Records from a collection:
::::::::::

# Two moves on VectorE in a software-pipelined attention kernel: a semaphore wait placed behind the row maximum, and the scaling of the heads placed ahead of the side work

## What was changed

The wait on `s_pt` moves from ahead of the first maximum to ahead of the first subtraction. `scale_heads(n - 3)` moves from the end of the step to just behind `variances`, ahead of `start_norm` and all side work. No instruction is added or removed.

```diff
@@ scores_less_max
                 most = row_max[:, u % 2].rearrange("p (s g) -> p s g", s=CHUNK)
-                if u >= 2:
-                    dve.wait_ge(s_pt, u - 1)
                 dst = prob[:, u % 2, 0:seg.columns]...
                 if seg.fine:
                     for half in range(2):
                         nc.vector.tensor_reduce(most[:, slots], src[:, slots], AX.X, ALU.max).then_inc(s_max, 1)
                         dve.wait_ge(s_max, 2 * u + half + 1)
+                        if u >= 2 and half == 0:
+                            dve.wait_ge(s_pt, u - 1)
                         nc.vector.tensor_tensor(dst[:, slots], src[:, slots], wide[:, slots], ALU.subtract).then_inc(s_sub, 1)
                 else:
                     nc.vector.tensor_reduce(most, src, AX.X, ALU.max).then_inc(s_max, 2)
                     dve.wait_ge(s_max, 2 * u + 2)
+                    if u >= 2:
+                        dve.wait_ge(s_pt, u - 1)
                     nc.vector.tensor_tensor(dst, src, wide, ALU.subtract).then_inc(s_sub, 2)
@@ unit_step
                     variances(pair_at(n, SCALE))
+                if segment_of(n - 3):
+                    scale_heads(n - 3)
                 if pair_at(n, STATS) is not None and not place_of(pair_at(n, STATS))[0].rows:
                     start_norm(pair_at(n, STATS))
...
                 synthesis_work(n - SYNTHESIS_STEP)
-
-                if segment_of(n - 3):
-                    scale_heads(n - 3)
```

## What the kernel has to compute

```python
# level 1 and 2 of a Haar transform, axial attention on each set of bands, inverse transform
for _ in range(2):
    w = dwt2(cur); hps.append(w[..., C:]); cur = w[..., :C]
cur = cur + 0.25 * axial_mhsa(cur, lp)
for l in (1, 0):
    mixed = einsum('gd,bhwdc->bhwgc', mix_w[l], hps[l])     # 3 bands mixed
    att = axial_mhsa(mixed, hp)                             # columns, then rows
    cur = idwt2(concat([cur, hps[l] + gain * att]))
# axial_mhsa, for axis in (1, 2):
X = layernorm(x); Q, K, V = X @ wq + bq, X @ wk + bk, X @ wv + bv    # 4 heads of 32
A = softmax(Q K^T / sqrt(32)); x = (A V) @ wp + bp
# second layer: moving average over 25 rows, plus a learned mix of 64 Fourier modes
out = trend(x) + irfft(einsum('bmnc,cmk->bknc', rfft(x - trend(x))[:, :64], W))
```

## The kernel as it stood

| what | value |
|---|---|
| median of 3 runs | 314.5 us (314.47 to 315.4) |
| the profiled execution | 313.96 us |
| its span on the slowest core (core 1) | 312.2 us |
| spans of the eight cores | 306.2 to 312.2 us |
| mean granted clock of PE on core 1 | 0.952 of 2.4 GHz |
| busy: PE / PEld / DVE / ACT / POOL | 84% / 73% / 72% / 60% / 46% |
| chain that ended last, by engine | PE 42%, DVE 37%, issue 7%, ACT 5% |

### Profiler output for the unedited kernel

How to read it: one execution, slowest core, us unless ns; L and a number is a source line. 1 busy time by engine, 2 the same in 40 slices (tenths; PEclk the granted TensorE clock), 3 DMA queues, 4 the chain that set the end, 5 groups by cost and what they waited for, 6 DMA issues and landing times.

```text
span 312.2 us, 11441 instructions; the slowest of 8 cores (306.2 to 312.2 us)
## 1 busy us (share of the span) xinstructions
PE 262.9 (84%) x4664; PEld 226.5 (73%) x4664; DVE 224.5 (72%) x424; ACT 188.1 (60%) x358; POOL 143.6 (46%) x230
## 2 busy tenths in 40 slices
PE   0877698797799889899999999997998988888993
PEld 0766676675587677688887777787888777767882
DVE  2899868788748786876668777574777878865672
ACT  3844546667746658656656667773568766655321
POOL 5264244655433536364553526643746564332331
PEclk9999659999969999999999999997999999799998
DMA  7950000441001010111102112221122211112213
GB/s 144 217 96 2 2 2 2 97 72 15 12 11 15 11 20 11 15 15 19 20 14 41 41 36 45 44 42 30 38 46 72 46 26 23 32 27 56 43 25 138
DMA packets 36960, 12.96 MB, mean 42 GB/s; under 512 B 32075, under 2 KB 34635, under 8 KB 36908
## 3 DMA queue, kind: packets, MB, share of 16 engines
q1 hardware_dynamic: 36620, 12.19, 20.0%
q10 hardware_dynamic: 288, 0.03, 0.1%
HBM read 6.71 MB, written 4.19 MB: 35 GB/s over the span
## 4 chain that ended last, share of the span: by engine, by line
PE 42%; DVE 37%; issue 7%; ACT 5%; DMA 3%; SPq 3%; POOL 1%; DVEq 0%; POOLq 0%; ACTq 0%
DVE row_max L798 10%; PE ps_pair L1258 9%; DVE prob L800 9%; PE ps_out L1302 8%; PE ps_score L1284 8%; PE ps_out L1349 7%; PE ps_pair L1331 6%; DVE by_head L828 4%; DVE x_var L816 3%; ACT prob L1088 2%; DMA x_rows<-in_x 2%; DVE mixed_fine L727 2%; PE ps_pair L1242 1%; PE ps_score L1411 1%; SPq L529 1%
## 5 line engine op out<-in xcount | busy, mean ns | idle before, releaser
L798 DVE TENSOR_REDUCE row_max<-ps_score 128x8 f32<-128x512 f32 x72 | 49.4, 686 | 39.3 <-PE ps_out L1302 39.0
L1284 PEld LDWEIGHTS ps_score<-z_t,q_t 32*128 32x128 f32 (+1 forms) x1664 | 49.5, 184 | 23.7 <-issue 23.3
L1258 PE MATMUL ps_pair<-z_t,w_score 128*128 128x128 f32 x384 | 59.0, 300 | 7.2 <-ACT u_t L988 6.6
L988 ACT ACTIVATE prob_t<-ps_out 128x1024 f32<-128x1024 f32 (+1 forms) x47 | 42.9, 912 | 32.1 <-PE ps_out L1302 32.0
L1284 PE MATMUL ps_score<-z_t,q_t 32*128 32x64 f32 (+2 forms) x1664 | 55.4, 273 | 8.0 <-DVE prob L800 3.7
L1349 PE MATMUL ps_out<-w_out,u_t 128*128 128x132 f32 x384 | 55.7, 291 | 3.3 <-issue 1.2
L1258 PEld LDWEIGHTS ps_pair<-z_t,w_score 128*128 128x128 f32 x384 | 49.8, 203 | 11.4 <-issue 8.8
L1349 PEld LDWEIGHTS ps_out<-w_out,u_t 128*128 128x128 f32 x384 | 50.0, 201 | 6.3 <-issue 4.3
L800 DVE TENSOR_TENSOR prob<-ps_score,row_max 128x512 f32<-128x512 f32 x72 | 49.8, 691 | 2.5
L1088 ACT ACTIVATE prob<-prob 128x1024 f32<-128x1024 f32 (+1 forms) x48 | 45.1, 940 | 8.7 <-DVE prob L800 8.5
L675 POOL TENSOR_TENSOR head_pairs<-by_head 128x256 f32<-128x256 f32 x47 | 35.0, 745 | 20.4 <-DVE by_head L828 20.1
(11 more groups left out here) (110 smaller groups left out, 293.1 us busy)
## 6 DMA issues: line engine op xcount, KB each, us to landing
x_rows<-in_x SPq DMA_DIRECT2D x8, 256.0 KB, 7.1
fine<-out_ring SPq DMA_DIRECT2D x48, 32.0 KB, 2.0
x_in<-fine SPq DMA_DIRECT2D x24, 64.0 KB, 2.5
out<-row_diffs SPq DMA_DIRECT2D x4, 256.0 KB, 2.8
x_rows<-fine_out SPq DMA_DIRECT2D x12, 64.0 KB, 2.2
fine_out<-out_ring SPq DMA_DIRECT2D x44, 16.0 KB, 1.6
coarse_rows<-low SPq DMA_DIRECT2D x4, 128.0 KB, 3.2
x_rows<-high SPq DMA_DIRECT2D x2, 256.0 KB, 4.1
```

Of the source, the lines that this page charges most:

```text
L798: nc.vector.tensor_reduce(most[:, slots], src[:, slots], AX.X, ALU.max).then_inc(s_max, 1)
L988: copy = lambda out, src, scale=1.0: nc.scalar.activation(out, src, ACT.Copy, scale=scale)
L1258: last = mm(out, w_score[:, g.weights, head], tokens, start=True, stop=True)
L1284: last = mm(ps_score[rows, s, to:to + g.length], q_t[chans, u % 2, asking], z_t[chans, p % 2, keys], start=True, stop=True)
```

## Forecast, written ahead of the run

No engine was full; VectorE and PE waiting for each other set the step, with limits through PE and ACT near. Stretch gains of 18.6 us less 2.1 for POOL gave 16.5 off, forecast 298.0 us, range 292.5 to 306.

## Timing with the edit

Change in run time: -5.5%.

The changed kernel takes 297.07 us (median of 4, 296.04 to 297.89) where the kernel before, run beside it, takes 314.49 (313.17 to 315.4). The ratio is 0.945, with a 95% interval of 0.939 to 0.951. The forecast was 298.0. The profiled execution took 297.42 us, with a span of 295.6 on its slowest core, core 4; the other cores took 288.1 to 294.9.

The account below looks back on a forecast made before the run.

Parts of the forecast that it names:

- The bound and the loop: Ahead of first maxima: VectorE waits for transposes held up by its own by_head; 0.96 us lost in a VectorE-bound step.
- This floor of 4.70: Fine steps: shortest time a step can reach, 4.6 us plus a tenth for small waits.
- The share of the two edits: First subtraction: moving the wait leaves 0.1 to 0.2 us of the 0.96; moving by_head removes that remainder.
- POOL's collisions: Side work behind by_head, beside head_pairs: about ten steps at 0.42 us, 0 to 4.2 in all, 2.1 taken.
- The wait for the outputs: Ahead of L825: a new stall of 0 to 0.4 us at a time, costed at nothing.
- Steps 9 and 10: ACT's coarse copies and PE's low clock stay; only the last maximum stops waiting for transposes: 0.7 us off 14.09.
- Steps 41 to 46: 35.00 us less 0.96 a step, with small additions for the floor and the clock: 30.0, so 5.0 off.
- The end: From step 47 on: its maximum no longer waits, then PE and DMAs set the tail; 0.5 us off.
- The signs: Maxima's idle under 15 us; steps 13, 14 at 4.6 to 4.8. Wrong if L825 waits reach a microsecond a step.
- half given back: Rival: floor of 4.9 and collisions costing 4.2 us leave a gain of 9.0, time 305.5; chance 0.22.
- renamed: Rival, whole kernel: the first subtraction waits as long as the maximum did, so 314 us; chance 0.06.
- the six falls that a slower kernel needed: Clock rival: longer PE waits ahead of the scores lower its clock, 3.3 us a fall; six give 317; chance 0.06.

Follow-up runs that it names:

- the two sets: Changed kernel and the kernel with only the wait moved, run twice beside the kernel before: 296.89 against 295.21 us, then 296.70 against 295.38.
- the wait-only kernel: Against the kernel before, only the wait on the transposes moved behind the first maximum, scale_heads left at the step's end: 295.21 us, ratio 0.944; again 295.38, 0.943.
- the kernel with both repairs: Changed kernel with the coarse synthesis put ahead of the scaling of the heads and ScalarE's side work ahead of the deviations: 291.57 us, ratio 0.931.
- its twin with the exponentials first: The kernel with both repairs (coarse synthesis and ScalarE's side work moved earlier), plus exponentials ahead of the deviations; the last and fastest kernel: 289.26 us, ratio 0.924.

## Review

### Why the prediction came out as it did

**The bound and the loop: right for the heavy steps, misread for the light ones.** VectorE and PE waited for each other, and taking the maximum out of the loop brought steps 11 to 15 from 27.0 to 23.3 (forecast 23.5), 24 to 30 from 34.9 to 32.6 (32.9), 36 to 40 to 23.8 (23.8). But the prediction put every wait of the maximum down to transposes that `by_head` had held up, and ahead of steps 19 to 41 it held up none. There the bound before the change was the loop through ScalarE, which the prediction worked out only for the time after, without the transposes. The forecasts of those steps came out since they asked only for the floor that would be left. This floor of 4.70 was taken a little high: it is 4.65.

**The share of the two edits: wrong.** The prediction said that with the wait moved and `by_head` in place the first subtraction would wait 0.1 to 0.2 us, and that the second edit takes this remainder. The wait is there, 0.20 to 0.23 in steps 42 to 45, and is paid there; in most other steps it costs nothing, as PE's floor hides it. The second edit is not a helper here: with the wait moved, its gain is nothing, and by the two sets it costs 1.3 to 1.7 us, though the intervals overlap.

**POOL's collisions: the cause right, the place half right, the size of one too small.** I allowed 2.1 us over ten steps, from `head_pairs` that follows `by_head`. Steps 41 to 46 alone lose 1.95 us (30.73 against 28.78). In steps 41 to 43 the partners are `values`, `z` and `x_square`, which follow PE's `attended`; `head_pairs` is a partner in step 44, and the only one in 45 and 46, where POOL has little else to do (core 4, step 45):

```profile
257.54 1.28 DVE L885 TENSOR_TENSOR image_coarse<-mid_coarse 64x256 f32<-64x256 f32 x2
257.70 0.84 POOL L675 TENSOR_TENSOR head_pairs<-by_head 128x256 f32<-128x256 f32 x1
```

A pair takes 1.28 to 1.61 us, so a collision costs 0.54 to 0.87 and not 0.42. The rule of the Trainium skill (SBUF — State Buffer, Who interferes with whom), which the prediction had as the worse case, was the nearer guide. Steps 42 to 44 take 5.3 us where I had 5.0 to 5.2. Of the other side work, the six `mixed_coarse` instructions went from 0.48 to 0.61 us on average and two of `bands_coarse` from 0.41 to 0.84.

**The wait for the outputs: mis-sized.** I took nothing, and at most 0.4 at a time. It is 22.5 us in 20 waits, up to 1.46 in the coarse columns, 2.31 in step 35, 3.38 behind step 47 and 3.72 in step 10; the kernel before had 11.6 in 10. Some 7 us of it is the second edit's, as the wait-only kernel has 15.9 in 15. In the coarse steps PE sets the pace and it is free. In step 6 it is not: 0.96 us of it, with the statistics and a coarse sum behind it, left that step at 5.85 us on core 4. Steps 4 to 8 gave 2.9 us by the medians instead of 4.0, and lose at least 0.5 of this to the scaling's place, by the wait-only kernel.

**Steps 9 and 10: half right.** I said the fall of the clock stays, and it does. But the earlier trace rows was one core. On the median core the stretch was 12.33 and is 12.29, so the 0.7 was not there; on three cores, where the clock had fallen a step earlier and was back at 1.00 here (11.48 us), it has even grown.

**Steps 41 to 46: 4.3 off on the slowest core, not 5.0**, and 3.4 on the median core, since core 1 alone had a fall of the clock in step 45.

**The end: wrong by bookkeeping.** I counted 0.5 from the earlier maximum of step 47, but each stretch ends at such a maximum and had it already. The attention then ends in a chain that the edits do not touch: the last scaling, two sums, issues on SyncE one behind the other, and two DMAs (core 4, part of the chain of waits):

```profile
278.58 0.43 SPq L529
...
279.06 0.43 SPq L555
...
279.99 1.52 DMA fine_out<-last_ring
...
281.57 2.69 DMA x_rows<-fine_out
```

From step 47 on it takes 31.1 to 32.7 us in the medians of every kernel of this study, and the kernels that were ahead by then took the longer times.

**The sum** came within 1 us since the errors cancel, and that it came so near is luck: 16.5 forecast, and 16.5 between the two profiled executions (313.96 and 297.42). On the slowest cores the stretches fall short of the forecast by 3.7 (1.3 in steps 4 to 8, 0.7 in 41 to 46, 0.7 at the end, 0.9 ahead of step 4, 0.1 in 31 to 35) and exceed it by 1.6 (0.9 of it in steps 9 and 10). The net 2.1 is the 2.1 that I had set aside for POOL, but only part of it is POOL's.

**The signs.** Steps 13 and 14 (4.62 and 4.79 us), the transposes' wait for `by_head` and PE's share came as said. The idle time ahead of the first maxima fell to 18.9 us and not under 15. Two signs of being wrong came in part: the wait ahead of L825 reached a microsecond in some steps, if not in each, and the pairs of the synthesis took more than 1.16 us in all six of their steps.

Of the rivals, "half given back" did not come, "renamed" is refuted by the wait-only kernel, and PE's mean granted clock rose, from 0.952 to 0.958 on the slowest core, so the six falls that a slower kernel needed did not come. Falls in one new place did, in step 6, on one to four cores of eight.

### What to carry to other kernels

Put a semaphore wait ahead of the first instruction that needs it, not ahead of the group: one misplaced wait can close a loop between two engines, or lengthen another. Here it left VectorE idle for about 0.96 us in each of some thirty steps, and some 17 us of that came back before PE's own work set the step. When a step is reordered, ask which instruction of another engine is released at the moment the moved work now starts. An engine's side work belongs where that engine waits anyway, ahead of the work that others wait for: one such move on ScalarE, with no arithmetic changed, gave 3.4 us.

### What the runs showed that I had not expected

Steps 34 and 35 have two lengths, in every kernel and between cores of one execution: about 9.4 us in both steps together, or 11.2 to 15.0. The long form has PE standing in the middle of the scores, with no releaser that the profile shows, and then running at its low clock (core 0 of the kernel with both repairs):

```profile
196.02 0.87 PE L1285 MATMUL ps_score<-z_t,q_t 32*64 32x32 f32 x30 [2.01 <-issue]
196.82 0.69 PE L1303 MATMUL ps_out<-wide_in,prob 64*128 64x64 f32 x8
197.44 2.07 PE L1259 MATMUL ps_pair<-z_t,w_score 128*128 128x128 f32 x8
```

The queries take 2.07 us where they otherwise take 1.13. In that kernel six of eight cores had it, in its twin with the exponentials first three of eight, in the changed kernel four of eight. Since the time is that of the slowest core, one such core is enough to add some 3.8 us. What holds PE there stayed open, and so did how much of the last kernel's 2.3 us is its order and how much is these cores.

::::::::::

Task brief: Find the string "more" in the entries above. Copy each line where it occurs.

Worked solution:
(11 more groups left out here) (110 smaller groups left out, 293.1 us busy)
**The signs.** Steps 13 and 14 (4.62 and 4.79 us), the transposes' wait for `by_head` and PE's share came as said. The idle time ahead of the first maxima fell to 18.9 us and not under 15. Two signs of being wrong came in part: the wait ahead of L825 reached a microsecond in some steps, if not in each, and the pairs of the synthesis took more than 1.16 us in all six of their steps.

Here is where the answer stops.